The logic of “exports, good—imports, bad” seems straightforward at first—after all, when a factory closes because of foreign competition, there seem to be fewer jobs than there otherwise would be. Don’t imports cause factories to close? Don’t exports build factories?

But is the logic really so clear? As a thought experiment, take what would seem to be the ideal situation for a mercantilist. Suppose we only export and import nothing. The ultimate trade surplus. So we work and use raw materials and effort and creativity to produce stuff for others without getting anything in return. There’s another name for that. It’s called slavery. How can a country get rich working for others?

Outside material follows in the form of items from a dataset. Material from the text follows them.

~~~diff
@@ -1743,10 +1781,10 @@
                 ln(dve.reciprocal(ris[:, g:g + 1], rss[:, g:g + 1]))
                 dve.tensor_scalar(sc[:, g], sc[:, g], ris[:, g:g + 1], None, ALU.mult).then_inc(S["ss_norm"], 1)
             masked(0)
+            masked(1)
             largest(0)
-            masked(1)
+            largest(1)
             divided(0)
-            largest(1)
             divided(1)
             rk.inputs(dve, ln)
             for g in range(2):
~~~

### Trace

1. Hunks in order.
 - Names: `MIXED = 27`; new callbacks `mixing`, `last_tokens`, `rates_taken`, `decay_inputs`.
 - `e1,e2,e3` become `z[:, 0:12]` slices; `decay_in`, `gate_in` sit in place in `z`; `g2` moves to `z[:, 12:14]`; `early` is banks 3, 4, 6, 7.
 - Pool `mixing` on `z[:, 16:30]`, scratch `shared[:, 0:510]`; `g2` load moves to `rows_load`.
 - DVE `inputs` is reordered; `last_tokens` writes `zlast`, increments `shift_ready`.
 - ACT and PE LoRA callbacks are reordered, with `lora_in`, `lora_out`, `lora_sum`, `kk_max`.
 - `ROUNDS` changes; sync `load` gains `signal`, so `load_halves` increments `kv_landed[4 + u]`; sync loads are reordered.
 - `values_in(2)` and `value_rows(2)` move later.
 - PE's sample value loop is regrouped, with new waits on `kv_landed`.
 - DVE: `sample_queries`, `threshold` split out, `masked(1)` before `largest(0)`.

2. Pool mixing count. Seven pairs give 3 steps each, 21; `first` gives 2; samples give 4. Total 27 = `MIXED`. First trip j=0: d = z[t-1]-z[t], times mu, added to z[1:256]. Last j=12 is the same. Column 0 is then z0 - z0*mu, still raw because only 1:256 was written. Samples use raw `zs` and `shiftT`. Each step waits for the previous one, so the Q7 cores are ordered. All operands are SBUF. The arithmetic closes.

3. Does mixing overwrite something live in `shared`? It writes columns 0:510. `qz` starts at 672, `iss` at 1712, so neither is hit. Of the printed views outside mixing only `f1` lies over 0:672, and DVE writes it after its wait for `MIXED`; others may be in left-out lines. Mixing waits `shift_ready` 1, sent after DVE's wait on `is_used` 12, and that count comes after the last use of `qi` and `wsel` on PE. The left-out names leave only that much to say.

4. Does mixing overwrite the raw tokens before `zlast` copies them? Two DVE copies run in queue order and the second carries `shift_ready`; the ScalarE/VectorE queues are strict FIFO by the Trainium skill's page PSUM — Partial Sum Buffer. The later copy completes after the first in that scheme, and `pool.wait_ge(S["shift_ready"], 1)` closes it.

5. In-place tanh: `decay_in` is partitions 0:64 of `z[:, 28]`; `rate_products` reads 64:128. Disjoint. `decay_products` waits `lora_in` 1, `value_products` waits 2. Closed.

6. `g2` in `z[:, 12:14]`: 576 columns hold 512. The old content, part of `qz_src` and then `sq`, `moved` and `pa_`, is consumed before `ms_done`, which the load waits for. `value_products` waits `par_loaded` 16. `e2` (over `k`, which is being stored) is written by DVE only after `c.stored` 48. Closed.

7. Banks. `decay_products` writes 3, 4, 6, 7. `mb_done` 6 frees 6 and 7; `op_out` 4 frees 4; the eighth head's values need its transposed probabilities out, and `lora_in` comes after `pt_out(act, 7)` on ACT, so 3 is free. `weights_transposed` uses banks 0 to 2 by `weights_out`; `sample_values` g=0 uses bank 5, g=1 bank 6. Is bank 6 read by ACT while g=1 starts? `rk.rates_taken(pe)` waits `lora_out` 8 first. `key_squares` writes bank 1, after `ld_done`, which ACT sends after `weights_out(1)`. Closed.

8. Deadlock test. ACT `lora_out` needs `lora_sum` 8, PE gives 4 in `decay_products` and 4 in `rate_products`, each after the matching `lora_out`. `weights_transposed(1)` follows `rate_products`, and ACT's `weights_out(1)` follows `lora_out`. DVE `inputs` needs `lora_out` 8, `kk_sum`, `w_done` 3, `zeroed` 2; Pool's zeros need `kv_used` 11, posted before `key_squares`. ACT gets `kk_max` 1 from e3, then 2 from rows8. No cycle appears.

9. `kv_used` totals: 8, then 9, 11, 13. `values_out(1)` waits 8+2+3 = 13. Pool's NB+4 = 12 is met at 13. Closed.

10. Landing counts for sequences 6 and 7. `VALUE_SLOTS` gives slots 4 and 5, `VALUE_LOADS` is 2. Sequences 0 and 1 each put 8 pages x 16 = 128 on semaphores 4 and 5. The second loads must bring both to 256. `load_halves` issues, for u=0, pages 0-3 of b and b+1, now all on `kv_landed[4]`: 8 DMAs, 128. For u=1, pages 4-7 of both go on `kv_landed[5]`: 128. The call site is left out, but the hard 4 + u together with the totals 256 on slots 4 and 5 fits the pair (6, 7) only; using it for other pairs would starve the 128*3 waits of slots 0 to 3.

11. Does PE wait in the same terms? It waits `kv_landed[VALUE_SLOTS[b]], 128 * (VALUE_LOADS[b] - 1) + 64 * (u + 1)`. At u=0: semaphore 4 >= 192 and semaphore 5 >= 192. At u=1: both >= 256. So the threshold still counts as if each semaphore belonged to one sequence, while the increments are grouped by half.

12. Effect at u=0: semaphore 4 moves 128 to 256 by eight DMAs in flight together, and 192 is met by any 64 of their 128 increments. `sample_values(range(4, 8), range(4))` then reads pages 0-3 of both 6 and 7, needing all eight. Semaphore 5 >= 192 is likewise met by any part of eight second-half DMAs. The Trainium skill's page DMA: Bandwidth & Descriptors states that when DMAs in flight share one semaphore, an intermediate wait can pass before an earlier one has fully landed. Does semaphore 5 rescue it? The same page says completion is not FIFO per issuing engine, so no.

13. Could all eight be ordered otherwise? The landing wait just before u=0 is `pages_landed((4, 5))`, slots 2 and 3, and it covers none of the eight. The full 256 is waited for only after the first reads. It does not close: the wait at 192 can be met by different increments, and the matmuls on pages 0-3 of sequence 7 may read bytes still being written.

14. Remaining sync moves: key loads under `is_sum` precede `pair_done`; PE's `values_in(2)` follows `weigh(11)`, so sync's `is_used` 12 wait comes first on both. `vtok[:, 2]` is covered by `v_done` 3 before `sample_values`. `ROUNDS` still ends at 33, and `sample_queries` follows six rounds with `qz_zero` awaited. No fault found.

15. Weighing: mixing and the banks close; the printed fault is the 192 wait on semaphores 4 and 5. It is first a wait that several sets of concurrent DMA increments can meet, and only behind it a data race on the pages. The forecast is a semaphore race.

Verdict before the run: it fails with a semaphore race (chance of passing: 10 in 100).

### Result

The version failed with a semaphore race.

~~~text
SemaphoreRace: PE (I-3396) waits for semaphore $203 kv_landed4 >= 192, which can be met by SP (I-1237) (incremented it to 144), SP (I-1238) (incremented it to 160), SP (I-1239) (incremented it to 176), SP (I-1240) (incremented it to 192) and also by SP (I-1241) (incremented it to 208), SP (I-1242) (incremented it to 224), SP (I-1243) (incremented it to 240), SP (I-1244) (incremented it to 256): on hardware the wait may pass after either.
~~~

Then there’s the mercantilist nightmare: We import from abroad, but foreigners buy nothing from us. What would the world be like if every morning you woke up and found a Japanese car in your driveway, Chinese clothing in your closet, and French wine in your cellar? All at no cost. Does that sound like heaven or hell? The only analogy I can think of is Santa Claus. How can a country get poor from free stuff? Or cheap stuff? How do imports hurt us?

We don’t export to create jobs. We export so we can have money to buy the stuff that’s hard for us to make—or at least hard for us to make as cheaply. We export because that’s the only way to get imports. If people would just give us stuff, then we wouldn’t have to export. But the world doesn’t work that way.

It’s the same in our daily lives. It’s great when people give us presents—a loaf of banana bread or a few tomatoes from the garden. But a new car would be better. Or even just a cheaper car. But the people who bring us cars and clothes and watches and shoes expect something in return. That’s OK. That’s the way the world works. But let’s not fool ourselves into thinking the goal of life is to turn away bargains from outside our house or outside our country because we’d rather make everything ourselves. Self-sufficiency is the road to poverty.

And imports don’t destroy jobs. They destroy jobs in certain industries. But because trade allows us to buy goods more cheaply than we otherwise could, resources are freed up to expand existing opportunities and to create new ones. That’s why we trade—to leverage the skills of others who can produce things more effectively than we can, freeing us to make things we otherwise wouldn’t be able to afford.

Discussion Questions:

  1. “Self-sufficiency is the road to poverty” – Discuss…
  2. Explain the logical economic fallacy of the mercantilist philosophy of “exports good, imports bad”
  3. “…because trade allows us to buy goods more cheaply than we otherwise could, resources are freed up to expand existing opportunities and to create new ones”. What basic economic principle is Professor Roberts alluding to here?